* _Task to complete_:
Copy each line of the data that has "reading" in it.

━━━ Data for this exercise

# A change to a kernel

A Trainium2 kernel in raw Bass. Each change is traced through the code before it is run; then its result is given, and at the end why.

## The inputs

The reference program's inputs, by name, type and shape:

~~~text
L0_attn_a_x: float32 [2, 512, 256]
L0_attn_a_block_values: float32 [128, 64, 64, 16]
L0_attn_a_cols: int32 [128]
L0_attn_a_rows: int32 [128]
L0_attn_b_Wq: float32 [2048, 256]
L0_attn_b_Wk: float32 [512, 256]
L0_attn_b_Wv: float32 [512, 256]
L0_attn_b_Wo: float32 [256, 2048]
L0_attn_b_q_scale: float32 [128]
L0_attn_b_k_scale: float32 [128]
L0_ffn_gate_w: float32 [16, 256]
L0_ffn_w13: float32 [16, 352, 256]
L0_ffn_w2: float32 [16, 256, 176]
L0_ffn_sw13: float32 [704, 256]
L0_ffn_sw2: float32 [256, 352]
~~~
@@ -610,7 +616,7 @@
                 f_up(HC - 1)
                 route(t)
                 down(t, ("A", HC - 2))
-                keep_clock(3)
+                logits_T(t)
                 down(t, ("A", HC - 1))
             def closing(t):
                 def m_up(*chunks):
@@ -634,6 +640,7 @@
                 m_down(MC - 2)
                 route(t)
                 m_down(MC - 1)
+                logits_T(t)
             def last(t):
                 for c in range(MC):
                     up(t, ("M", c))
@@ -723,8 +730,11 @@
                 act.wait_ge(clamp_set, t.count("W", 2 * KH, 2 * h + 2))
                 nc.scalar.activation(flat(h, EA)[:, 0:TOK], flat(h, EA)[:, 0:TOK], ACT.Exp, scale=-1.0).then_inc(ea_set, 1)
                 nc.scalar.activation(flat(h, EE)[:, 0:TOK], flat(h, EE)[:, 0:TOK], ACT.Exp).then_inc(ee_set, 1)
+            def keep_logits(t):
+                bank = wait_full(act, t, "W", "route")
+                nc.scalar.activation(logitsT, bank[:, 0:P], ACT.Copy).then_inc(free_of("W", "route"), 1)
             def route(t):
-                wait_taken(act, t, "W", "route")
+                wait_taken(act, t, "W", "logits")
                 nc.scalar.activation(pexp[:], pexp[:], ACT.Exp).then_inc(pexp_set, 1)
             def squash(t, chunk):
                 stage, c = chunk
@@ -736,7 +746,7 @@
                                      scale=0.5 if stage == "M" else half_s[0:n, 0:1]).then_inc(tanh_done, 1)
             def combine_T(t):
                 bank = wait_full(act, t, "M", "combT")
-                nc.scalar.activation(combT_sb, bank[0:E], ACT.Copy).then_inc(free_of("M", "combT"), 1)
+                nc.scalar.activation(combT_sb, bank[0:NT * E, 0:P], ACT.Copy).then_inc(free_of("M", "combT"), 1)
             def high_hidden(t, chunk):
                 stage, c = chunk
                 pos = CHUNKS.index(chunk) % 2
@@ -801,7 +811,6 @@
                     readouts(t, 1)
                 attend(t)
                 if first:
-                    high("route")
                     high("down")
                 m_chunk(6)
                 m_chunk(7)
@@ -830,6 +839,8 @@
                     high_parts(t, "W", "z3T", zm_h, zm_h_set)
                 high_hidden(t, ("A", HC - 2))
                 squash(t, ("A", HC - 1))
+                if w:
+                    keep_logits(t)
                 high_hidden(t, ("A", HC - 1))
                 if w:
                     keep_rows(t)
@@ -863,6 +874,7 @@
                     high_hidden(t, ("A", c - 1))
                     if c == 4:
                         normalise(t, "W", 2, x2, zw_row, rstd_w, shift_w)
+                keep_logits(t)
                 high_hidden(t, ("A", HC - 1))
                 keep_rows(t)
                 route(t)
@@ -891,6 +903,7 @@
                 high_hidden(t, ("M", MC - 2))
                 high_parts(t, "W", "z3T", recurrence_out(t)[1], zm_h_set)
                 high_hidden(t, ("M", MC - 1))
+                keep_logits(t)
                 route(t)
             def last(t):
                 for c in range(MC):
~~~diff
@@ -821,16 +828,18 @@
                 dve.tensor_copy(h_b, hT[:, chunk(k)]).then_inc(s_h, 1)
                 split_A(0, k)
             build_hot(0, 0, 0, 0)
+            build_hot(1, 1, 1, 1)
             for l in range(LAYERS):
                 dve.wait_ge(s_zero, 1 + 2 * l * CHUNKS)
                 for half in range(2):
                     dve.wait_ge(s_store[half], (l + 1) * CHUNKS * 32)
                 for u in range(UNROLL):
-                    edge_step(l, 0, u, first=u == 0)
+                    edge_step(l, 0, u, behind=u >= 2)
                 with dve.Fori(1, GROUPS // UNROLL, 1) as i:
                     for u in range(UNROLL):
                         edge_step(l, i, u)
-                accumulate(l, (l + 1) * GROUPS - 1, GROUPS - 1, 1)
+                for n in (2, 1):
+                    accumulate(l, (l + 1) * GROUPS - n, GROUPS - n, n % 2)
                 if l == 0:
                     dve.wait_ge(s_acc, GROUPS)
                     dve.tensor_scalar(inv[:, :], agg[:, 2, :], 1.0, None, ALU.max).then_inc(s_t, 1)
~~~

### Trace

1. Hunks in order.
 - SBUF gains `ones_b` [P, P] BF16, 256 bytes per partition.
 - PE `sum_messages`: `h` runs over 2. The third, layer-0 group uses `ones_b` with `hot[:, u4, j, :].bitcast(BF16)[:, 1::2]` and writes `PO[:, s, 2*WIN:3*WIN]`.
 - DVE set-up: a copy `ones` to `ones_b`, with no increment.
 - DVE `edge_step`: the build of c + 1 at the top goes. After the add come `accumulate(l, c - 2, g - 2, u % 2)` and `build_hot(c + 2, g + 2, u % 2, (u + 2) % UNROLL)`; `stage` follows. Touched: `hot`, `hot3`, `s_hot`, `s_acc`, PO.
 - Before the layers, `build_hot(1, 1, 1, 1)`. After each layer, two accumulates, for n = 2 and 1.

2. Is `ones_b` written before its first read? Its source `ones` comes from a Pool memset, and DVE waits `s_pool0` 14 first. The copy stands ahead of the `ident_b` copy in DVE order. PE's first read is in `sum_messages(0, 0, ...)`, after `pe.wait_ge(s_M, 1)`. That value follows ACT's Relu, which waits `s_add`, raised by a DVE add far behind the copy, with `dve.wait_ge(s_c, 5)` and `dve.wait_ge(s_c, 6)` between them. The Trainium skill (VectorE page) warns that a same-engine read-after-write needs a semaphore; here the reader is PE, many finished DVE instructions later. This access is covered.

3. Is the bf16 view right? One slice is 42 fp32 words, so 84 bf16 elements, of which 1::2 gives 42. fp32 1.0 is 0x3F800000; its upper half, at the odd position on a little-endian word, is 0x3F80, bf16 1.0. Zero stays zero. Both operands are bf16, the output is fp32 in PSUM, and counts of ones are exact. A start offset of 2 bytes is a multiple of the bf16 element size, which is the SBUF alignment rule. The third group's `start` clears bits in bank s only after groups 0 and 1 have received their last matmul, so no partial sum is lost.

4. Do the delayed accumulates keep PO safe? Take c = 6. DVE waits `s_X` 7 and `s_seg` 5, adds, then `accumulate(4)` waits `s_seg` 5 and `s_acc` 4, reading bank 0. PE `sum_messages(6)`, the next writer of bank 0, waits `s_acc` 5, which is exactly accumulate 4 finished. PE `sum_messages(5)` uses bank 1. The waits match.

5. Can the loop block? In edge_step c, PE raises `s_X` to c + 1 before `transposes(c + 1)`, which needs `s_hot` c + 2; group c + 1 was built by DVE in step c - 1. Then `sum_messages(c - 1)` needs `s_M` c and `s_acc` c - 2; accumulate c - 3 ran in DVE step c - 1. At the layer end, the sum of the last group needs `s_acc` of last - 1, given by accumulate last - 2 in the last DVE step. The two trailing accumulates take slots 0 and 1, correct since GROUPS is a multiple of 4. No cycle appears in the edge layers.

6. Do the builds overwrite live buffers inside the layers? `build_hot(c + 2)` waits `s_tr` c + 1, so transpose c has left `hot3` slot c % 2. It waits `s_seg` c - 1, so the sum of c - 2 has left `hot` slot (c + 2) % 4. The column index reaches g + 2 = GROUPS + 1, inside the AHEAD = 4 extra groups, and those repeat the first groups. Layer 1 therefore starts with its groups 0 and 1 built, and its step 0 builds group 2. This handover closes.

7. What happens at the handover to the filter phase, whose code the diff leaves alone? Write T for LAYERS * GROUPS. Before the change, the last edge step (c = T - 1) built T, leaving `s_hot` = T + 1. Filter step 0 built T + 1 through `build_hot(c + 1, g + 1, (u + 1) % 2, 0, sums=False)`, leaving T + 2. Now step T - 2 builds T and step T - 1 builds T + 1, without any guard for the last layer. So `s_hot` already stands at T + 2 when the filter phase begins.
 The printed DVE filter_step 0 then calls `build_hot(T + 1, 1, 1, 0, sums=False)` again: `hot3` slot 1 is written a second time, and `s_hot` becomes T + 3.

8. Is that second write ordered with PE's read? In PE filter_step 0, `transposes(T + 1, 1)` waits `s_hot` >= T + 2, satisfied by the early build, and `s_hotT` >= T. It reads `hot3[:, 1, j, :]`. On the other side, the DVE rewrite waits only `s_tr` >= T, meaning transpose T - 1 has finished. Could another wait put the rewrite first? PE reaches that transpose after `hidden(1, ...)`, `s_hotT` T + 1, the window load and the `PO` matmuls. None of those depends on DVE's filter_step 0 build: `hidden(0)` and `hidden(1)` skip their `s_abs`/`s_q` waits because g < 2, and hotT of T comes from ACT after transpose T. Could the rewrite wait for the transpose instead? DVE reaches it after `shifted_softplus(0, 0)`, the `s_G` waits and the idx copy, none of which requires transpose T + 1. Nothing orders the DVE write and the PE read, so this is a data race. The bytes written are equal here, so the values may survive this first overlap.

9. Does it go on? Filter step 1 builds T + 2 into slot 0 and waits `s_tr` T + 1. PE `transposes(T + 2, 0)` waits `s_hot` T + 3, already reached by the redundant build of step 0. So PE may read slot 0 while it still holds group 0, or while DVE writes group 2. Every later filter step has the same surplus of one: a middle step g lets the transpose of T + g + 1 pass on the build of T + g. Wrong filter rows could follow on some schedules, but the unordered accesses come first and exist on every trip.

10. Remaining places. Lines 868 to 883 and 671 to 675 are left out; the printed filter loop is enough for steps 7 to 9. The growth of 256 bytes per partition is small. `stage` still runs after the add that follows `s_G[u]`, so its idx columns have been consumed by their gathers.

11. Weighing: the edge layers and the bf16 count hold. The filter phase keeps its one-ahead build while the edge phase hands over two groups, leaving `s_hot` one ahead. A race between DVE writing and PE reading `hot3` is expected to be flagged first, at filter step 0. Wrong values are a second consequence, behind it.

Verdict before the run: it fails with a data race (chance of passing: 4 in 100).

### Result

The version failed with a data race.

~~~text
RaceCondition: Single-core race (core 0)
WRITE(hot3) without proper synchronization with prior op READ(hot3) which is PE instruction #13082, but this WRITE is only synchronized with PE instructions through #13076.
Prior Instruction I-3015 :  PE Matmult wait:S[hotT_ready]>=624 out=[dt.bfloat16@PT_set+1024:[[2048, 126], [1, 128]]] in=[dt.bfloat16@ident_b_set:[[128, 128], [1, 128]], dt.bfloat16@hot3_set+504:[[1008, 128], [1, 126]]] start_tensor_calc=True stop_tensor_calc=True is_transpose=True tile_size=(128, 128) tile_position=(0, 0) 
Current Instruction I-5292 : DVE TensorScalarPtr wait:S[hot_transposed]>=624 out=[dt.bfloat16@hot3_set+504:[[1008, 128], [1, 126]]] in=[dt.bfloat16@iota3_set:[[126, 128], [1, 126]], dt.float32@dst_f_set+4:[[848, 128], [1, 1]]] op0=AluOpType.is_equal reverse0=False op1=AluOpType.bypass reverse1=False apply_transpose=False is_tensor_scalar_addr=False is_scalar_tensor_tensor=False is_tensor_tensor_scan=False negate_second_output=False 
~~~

━━━━━━

* _Written response_:
4. Do the delayed accumulates keep PO safe? Take c = 6. DVE waits `s_X` 7 and `s_seg` 5, adds, then `accumulate(4)` waits `s_seg` 5 and `s_acc` 4, reading bank 0. PE `sum_messages(6)`, the next writer of bank 0, waits `s_acc` 5, which is exactly accumulate 4 finished. PE `sum_messages(5)` uses bank 1. The waits match.
11. Weighing: the edge layers and the bf16 count hold. The filter phase keeps its one-ahead build while the edge phase hands over two groups, leaving `s_hot` one ahead. A race between DVE writing and PE reading `hot3` is expected to be flagged first, at filter step 0. Wrong values are a second consequence, behind it.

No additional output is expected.